Michel Houellebecq a reçu lundi le Goncourt, le plus prestigieux des prix littéraires français pour lequel il était régulièrement cité depuis dix ans, pour son roman La carte et le territoire (Flammarion). «C’est une sensation bizarre mais je suis profondément heureux», a déclaré à la presse l’écrivain, attablé avec le jury du Goncourt dans une petite salle au 1er étage du restaurant Chez Drouant, à Paris, où le nom du lauréat est annoncé chaque année. «Il y a des gens qui ne sont au courant de la littérature contemporaine que grâce au Goncourt, et la littérature n’est pas au centre des préoccupations des Français, donc c’est intéressant.»

Mondialement célèbre et chef de file d’une nouvelle génération d’auteurs, Michel Houellebecq a toujours déchaîné les passions : vain provocateur névrosé pour les uns, génie absolu pour les autres. Depuis Extension du domaine de la lutte en 1994, l’auteur quinquagénaire, souvent qualifié de professeur de désespoir, décrit avec une froideur clinique la misère affective et sexuelle de l’homme moderne, sa solitude absolue. Mutique et dérangeant, il avait jusqu’ici habilement entretenu l’amour-haine des médias, avec un don inaltérable pour les polémiques.

Mais l’écrivain semble aujourd’hui assagi, mûri, moins provocateur, sans toutefois perdre sa vision acide du monde ni son ironie.

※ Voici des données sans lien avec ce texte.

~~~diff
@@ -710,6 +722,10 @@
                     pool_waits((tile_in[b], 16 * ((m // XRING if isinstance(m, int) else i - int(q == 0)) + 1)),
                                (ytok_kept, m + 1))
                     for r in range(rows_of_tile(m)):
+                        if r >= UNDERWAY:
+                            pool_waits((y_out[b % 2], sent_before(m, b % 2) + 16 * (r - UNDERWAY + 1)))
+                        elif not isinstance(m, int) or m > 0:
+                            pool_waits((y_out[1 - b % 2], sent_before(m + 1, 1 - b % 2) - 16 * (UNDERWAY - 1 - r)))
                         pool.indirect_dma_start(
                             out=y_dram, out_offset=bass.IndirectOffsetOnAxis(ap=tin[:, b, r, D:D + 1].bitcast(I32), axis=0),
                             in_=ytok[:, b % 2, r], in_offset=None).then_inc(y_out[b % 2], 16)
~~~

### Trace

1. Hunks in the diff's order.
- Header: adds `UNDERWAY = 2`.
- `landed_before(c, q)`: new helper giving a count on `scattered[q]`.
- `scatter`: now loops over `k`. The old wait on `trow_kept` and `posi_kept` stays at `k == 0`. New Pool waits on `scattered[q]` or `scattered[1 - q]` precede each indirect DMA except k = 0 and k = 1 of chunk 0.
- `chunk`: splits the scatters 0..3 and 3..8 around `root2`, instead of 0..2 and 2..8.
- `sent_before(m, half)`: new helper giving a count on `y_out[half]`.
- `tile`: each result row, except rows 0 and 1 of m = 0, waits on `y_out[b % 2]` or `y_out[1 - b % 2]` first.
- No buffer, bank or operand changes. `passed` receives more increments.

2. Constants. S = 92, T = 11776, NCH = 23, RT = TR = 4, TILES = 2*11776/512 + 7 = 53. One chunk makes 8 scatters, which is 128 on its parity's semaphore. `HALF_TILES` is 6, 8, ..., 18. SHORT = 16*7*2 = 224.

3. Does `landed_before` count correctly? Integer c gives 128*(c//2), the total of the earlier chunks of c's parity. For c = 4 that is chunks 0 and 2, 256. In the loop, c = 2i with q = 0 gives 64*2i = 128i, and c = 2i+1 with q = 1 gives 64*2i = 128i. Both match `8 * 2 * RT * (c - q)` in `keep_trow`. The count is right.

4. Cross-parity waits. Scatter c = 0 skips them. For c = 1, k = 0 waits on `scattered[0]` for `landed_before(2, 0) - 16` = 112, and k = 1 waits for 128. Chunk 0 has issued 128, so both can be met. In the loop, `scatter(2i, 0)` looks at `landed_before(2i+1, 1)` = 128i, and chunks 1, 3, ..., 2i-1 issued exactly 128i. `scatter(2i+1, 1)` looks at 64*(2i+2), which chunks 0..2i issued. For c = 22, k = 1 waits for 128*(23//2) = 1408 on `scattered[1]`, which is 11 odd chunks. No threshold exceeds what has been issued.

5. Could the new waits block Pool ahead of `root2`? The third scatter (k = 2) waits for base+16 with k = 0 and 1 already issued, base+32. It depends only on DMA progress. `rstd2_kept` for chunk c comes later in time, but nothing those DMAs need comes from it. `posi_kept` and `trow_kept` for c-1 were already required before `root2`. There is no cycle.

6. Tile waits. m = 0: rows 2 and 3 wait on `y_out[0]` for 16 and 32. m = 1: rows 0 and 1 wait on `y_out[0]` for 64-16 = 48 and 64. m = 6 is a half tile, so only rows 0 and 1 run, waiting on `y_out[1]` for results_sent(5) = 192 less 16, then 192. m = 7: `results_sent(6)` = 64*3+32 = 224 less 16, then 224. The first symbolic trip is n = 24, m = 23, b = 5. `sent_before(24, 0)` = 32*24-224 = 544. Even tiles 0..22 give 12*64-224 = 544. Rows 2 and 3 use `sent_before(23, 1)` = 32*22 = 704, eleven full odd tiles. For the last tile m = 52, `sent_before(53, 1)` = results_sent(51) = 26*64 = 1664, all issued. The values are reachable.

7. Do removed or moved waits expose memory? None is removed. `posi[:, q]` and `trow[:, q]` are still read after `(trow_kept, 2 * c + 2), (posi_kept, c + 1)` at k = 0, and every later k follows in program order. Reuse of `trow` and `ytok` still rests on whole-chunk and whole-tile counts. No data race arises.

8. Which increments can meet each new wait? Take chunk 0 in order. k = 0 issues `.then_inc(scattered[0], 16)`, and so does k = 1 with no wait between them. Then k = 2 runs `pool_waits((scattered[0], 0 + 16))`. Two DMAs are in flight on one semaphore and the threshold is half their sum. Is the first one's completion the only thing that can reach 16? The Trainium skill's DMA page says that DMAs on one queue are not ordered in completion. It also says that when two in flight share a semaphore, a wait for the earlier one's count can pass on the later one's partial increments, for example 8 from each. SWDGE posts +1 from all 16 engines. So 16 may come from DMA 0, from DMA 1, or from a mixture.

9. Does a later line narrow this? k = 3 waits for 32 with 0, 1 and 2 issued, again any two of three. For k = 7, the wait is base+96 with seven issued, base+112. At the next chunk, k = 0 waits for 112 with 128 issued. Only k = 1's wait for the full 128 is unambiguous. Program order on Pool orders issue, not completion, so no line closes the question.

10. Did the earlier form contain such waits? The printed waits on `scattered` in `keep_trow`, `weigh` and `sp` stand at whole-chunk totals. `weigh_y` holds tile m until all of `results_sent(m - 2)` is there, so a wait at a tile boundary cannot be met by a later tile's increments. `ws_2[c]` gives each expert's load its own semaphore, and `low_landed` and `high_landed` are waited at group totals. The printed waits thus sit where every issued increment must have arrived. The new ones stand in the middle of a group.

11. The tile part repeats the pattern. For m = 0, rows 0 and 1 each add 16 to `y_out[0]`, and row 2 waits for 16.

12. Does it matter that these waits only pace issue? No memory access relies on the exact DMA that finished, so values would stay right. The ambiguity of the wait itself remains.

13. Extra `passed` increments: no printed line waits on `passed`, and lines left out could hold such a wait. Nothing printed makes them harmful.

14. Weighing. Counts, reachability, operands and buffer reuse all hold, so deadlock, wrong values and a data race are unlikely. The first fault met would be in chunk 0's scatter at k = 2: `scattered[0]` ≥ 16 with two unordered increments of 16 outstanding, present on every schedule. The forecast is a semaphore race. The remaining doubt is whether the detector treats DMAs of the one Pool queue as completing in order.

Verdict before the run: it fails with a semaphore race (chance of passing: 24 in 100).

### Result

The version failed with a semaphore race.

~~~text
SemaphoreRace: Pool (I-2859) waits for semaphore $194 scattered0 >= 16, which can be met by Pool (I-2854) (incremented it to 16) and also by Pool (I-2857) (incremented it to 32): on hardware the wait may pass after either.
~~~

Dans La carte et le territoire, salué par une critique quasi-unanime, Houellebecq éreinte l’art, l’amour, l’argent, les «people» et met en scène son assassinat, particulièrement sanglant. Il se caricature avec jubilation : il «pue un peu moins qu’un cadavre» et ressemble «à une vieille tortue malade», écrit-il de son double littéraire.

Don pour les polémiques

Pour Bernard-Henri Lévy, dont la correspondance avec Houellebecq a été publiée en 2008, «c’est quelqu’un de beaucoup moins mélancolique qu’on ne le croit, avec qui, moi, en tout cas, je ris beaucoup», affirme le philosophe. «Je m’inscris en faux contre son image de misanthrope. Il aime manger, il aime boire, il aime les femmes», assure BHL. «C’est un très grand écrivain qui veut juste avoir la paix», ajoute-t-il.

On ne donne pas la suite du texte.